The house is so coming together and we love living
here. Of course, busy, busy today so vacillating
over dinner. I finally decided on an
easy dish from my Salmon Recipes from
Alaska Cookbook. Serves 4, but Jim
ate for 3.
Ingredients:
1 can salmon (It said 7 ¾ oz. I had a 14 oz can.
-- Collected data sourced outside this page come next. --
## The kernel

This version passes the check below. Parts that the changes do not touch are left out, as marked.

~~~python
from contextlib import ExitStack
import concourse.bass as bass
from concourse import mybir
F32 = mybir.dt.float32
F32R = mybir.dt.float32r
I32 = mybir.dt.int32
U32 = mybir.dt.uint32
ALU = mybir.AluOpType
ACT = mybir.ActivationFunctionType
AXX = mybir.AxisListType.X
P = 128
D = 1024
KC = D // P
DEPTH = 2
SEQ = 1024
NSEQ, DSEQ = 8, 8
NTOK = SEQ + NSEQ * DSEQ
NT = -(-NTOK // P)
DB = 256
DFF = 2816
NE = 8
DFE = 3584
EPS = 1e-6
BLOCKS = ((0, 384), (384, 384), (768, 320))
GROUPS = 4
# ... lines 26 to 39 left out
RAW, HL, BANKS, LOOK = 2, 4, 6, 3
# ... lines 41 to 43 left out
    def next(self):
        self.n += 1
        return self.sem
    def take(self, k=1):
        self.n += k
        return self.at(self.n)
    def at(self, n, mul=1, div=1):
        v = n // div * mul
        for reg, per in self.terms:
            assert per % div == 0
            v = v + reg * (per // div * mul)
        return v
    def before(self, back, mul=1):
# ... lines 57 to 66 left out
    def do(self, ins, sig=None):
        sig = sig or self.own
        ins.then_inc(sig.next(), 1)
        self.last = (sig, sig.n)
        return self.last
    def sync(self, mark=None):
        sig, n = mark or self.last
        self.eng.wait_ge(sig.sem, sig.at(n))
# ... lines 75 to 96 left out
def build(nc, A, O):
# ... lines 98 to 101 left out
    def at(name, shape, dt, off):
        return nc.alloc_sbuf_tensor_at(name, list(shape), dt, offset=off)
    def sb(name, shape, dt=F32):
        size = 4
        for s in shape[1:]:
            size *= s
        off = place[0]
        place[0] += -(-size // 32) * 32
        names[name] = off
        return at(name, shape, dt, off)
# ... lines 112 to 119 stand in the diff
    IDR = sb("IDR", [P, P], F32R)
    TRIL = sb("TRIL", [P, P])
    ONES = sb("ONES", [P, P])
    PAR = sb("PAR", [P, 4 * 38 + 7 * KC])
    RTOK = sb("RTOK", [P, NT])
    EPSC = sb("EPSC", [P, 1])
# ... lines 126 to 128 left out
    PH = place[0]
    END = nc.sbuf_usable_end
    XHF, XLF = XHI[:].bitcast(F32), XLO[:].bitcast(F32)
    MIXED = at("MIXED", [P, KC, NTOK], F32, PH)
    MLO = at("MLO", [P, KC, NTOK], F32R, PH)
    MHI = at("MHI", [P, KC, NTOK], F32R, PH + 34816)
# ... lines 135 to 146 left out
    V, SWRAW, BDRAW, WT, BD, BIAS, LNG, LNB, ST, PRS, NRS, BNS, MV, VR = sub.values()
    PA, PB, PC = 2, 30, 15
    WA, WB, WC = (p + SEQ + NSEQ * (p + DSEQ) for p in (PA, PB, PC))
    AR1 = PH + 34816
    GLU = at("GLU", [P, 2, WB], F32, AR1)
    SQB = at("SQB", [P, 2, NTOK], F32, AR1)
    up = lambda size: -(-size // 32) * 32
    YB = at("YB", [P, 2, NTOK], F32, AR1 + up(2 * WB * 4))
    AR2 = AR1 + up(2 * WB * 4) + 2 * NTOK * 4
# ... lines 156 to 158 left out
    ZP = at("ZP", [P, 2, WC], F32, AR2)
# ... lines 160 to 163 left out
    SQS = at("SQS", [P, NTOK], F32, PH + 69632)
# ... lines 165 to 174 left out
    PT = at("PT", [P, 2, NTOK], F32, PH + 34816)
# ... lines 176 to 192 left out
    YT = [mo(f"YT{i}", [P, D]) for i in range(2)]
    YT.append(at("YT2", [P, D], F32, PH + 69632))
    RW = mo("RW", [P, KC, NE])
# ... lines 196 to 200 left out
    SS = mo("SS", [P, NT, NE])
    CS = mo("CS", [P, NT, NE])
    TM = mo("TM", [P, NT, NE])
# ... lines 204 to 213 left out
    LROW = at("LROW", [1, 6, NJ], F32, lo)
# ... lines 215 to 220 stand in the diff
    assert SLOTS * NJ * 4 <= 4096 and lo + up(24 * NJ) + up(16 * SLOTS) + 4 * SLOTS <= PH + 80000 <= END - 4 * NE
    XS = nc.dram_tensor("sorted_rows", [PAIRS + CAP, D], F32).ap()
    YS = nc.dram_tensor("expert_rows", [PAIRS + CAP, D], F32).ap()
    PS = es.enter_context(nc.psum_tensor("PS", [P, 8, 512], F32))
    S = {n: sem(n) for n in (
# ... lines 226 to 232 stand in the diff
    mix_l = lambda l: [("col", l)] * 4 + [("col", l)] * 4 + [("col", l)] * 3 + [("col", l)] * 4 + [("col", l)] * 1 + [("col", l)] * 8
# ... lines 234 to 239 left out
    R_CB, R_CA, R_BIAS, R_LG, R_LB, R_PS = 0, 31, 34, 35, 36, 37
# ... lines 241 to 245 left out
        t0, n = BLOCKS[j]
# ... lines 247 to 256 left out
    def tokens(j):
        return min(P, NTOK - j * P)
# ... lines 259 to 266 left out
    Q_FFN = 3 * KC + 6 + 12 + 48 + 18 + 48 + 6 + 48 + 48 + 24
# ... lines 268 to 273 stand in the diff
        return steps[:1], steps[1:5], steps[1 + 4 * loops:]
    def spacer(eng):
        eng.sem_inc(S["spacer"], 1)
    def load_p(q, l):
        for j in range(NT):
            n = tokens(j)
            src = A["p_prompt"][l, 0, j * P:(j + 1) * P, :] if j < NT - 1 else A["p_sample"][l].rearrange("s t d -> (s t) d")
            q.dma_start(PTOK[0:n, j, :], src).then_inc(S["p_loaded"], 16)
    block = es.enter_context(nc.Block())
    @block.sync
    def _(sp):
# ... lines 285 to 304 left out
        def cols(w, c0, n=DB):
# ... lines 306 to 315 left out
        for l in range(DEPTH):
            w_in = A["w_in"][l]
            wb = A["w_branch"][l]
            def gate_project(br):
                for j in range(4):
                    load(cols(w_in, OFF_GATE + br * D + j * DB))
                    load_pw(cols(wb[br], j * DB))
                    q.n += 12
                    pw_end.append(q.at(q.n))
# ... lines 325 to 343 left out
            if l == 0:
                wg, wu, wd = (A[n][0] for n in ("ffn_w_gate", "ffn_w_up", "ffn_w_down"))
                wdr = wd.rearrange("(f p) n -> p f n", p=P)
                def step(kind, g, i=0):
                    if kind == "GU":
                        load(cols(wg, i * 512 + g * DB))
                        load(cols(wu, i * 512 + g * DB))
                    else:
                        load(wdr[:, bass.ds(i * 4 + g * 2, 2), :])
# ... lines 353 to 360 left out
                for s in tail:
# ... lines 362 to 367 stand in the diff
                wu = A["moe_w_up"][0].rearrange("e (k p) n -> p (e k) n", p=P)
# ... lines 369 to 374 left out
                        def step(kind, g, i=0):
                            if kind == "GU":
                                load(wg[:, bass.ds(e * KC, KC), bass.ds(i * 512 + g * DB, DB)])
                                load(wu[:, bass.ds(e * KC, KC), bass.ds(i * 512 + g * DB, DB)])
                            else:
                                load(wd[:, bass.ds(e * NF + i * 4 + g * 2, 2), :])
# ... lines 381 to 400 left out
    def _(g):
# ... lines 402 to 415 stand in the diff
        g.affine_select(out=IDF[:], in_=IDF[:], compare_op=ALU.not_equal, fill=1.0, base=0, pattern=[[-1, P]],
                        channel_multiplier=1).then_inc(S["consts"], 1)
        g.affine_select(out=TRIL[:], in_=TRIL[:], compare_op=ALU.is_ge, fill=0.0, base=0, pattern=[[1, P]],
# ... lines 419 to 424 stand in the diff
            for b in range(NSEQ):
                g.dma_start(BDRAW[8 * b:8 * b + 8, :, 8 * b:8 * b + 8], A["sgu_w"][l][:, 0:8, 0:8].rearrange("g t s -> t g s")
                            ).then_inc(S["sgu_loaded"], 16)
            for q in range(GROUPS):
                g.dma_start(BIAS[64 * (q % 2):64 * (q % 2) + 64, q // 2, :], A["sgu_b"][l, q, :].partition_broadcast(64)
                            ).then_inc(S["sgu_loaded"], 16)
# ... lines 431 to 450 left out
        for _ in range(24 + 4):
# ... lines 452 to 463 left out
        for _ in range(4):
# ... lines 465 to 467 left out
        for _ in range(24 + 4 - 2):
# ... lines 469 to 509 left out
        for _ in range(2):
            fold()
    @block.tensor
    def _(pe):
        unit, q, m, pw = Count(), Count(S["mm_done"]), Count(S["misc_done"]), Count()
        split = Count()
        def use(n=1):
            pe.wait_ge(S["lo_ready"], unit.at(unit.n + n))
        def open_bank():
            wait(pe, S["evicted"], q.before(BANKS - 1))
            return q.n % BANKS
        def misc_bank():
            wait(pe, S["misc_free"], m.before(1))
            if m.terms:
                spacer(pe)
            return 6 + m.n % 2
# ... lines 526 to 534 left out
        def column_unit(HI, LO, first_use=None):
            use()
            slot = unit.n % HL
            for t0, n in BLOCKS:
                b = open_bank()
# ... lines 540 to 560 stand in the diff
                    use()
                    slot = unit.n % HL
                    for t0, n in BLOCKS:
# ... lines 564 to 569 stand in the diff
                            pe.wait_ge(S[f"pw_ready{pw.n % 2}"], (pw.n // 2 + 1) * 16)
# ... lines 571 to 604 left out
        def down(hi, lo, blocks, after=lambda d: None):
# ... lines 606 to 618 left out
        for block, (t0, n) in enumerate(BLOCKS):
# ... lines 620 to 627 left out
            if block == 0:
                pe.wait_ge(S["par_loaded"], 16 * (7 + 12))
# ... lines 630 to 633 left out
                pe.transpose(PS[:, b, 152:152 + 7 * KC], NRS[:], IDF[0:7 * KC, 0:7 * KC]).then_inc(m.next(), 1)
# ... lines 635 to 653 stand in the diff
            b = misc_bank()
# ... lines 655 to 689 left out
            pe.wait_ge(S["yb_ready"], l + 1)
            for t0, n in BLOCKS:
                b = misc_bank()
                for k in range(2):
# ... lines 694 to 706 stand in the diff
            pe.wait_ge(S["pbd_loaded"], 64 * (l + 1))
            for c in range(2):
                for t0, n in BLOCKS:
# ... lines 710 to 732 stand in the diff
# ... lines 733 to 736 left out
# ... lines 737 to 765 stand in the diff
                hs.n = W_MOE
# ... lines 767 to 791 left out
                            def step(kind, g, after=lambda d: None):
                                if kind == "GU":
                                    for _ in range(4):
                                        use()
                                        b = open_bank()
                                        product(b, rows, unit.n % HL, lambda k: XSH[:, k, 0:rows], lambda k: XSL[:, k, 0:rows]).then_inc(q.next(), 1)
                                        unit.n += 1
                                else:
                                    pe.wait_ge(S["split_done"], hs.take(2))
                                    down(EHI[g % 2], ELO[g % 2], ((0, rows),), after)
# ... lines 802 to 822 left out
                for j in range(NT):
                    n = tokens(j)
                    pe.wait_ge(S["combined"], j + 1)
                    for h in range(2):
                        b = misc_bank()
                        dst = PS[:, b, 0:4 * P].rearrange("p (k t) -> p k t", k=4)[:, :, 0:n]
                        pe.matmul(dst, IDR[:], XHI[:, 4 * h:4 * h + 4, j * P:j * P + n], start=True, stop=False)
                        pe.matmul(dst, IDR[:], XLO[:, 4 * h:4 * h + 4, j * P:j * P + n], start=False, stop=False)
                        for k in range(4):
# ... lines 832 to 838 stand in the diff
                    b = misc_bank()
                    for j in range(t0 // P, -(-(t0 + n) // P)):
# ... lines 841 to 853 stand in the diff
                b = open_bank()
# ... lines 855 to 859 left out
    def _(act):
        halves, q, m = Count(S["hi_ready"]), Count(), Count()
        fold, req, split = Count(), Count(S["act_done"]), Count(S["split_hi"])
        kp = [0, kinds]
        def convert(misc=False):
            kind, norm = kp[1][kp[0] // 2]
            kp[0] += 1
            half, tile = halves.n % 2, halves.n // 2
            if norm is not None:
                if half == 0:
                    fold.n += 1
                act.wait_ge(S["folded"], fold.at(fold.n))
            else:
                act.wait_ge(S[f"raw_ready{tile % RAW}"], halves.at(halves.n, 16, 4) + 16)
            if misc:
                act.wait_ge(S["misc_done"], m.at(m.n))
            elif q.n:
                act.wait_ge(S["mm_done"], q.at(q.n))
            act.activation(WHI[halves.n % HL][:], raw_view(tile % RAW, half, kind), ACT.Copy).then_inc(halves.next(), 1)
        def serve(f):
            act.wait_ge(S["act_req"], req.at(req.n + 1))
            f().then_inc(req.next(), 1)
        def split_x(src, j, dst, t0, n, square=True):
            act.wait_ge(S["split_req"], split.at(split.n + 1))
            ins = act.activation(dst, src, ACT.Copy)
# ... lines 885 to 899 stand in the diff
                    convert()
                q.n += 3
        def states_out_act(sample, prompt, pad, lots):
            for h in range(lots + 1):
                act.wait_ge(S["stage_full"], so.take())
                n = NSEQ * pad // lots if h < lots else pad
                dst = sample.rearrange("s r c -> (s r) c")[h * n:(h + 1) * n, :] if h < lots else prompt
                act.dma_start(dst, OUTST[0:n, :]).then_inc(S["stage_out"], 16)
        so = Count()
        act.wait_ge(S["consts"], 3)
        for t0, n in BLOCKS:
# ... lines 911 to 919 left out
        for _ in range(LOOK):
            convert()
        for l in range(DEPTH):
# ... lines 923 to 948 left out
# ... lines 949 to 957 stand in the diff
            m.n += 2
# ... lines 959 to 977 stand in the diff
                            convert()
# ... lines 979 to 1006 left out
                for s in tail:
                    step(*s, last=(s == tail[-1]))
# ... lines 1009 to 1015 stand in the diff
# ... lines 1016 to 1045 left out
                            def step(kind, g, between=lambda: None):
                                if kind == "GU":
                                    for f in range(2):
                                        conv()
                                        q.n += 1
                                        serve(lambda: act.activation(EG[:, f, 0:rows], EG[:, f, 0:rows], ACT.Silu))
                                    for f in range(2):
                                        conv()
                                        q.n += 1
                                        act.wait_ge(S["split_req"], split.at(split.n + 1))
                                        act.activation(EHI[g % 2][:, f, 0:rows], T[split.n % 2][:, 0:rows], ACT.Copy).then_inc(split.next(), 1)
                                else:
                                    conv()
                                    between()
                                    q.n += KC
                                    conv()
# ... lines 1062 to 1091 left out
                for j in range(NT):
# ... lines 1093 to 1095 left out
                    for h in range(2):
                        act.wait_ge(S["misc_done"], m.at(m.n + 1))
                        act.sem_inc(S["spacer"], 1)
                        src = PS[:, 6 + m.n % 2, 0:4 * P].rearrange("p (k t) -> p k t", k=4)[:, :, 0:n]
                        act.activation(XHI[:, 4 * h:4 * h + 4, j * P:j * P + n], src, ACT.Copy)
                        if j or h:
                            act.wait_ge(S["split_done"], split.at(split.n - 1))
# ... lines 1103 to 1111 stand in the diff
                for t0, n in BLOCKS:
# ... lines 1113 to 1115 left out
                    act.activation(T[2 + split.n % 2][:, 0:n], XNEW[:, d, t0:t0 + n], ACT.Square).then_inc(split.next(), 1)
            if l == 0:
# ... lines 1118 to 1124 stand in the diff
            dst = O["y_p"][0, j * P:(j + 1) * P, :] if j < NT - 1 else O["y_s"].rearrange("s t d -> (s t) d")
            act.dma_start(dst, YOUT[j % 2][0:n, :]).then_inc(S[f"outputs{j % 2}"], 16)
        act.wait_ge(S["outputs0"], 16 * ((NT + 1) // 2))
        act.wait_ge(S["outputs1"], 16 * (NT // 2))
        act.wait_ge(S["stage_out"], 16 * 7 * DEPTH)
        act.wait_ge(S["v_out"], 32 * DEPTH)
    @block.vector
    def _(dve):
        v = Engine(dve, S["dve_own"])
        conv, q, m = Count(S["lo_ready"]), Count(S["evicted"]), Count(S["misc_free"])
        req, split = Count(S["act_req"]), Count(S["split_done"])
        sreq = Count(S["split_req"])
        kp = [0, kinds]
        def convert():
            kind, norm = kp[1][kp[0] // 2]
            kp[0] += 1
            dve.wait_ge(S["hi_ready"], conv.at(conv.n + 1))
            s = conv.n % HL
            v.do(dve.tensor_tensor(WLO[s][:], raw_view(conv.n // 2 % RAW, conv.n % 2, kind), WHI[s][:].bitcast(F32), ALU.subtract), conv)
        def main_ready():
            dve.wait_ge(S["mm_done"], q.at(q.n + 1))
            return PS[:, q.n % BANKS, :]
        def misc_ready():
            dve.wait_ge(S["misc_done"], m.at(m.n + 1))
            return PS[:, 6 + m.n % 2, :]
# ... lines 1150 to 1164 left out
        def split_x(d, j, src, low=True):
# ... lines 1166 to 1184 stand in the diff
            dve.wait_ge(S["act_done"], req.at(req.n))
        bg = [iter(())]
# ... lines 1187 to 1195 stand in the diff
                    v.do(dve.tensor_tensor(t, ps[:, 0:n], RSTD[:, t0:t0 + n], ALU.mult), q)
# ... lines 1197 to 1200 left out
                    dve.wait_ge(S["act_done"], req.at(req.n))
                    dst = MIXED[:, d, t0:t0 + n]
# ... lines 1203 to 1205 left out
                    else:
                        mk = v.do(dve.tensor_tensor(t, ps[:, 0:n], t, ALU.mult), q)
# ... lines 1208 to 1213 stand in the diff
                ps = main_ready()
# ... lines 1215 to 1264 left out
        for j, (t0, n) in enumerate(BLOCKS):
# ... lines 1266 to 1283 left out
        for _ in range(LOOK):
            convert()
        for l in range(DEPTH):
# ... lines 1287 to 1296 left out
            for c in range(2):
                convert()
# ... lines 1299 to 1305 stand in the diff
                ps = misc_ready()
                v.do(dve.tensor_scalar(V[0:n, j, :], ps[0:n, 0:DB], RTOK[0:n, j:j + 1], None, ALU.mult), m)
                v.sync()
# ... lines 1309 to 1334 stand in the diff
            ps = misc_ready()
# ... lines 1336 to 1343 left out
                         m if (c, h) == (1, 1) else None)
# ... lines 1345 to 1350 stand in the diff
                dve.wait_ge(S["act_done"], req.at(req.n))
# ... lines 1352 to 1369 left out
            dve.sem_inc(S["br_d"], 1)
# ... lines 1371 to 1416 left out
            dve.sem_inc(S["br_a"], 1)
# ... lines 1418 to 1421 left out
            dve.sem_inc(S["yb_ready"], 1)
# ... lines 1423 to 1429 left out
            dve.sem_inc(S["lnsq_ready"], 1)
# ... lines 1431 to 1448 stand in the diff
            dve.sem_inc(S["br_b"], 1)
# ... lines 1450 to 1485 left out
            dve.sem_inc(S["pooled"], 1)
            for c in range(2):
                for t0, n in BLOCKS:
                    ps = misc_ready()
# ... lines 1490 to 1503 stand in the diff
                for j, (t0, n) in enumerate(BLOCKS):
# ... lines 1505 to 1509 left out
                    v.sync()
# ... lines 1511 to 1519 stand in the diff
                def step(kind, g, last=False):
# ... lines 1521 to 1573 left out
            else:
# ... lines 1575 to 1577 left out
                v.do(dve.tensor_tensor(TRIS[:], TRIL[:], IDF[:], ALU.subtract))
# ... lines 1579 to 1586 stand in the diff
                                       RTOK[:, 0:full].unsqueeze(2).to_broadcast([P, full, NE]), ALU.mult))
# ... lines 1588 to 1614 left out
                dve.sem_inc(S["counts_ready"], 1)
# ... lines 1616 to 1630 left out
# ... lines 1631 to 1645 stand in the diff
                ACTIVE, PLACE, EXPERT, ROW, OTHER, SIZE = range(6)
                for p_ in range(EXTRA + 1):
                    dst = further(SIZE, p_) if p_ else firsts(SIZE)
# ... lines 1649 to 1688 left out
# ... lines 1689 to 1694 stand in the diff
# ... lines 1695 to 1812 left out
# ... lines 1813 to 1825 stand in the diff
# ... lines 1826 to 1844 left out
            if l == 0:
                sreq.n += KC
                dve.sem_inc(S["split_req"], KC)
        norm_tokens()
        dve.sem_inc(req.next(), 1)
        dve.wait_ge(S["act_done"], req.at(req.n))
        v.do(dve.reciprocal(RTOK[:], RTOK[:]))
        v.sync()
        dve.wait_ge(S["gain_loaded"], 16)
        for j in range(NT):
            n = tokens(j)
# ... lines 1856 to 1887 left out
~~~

By the time I picked out the skin and bones,
it was about 8 oz. and max was very happy with the scraps.)
1 (8 oz.) package of refrigerated crescent rolls (I used one
sheet of puff pastry)
1/3 C tomato sauce (I used about 2T of Capital City Mumbo
Sauce)
½ t salt
1/8 t pepper
¼ t garlic powder
½ t oregano
¼ C grated Parmesan cheese
1 green pepper, sliced (I used a yellow pepper)
1 tomato sliced
1 C shredded Monterey Jack cheese (I used Manchego)
Directions:
1.
Drain salmon and flake.
2.
Press pastry into the bottom and sides of a 9”sq.
baking pan. Prick all over with a fork.
3.
Bake at 400 degrees for 7 minutes. Remove and increase oven temperature to 425
degrees.
4.
Spread the tomato sauce. Sprinkle with salt, pepper, garlic powder,
oregano, and Parmesan cheese.
5.
Top with salmon, green pepper and tomato.
6.
Sprinkle over with the Monterey Jack cheese.
7.
Bake for 15 minutes.
I liked it for an easy everyday kind of thing. I kind of wanted to go out, but then we got
too busy. Jim said he normally would not
like things with peppers and tomato cooked, but the 15 minutes did not bake the
tomato and I used yellow instead of green.
I would have liked the bitterness of the green, but not Jim.